## REQUIRED ACTION
Every line with the string "value" should be copied from the data.

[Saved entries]
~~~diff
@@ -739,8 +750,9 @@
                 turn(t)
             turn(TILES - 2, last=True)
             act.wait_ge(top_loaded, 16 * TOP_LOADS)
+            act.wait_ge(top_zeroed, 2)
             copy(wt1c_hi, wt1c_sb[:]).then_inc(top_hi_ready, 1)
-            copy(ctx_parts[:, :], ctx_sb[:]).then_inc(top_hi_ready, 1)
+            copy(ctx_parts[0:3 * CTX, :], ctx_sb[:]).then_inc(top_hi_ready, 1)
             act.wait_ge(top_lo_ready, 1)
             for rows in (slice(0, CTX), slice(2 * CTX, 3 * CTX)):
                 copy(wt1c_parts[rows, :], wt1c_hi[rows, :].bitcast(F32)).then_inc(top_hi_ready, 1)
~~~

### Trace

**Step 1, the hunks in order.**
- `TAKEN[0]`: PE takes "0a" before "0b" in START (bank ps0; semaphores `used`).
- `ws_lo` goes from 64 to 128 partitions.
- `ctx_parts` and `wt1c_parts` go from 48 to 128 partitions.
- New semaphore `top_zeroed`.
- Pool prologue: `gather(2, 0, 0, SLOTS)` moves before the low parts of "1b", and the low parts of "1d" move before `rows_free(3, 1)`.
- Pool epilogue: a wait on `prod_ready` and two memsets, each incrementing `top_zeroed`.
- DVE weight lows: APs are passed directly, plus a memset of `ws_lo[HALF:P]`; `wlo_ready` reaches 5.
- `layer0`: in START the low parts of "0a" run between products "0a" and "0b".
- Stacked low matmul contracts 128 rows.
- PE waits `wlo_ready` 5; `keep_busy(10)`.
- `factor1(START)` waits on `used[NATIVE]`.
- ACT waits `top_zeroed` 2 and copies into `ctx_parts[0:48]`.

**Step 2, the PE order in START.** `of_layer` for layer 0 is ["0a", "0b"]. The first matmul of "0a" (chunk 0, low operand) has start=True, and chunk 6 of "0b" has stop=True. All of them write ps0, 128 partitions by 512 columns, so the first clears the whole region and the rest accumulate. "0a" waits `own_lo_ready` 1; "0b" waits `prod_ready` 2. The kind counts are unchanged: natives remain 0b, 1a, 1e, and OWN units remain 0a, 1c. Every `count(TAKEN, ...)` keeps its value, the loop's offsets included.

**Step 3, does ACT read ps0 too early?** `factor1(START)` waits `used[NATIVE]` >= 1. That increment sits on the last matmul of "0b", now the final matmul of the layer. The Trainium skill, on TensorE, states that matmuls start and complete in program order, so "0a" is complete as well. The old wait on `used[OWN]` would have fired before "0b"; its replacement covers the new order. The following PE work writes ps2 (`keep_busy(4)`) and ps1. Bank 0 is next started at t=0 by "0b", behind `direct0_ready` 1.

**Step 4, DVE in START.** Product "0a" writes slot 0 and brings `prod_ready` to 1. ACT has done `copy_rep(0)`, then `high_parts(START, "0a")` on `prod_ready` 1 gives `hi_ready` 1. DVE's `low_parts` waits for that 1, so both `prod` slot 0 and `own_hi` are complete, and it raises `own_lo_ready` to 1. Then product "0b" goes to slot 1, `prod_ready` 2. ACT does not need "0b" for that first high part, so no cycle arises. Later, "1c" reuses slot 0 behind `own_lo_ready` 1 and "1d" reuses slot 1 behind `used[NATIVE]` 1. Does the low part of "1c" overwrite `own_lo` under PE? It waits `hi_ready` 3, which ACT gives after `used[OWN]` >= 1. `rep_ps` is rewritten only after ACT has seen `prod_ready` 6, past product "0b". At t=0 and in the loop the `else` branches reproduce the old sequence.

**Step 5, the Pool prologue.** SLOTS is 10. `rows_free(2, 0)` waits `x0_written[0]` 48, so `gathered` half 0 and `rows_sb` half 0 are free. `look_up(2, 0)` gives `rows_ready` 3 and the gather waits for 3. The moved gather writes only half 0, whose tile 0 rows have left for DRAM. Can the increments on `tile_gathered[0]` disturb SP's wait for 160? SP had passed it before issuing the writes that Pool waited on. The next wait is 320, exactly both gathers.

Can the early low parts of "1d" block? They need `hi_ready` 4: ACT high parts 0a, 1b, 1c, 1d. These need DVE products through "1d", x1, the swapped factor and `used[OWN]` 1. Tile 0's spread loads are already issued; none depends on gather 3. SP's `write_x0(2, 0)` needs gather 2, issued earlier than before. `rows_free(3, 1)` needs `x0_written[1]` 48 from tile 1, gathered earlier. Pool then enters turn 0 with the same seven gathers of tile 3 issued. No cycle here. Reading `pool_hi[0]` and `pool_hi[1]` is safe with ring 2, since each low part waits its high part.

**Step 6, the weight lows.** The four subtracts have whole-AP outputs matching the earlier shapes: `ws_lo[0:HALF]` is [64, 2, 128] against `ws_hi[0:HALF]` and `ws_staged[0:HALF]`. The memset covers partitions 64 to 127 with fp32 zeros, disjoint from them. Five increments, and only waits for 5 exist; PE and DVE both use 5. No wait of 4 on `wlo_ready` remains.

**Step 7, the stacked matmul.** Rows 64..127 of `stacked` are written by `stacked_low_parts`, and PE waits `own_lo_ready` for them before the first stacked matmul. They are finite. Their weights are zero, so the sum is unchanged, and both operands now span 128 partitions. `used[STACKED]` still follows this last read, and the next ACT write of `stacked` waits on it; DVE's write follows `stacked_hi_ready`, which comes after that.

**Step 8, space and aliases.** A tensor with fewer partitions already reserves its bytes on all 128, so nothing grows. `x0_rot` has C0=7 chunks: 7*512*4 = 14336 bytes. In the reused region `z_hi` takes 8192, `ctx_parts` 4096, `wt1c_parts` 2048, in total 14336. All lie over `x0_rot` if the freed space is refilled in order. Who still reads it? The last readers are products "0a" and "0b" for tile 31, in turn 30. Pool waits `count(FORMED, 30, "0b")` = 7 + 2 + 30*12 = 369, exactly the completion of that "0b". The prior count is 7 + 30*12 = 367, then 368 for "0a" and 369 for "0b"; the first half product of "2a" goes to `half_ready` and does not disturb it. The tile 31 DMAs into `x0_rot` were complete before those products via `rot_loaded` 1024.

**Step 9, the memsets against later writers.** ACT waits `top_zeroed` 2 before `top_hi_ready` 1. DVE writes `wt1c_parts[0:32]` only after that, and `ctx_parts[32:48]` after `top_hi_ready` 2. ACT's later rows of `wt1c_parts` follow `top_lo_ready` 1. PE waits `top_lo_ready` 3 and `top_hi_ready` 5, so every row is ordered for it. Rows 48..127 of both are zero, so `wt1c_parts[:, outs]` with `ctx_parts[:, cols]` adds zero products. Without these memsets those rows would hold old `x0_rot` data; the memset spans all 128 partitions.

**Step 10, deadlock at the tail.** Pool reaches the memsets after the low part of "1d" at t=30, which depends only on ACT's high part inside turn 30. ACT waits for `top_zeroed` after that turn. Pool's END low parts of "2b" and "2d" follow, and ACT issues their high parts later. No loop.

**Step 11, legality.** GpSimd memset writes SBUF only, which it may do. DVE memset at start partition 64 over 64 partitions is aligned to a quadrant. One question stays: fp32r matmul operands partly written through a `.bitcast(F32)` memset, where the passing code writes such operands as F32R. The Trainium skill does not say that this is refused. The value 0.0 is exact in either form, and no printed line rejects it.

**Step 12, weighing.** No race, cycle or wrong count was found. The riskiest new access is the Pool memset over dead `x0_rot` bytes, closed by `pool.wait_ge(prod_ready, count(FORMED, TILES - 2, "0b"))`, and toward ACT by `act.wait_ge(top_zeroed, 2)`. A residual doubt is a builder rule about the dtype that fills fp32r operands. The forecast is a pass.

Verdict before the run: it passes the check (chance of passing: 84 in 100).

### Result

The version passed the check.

## FINISHED EXERCISE
**Step 2, the PE order in START.** `of_layer` for layer 0 is ["0a", "0b"]. The first matmul of "0a" (chunk 0, low operand) has start=True, and chunk 6 of "0b" has stop=True. All of them write ps0, 128 partitions by 512 columns, so the first clears the whole region and the rest accumulate. "0a" waits `own_lo_ready` 1; "0b" waits `prod_ready` 2. The kind counts are unchanged: natives remain 0b, 1a, 1e, and OWN units remain 0a, 1c. Every `count(TAKEN, ...)` keeps its value, the loop's offsets included.
**Step 11, legality.** GpSimd memset writes SBUF only, which it may do. DVE memset at start partition 64 over 64 partitions is aligned to a quadrant. One question stays: fp32r matmul operands partly written through a `.bitcast(F32)` memset, where the passing code writes such operands as F32R. The Trainium skill does not say that this is refused. The value 0.0 is exact in either form, and no printed line rejects it.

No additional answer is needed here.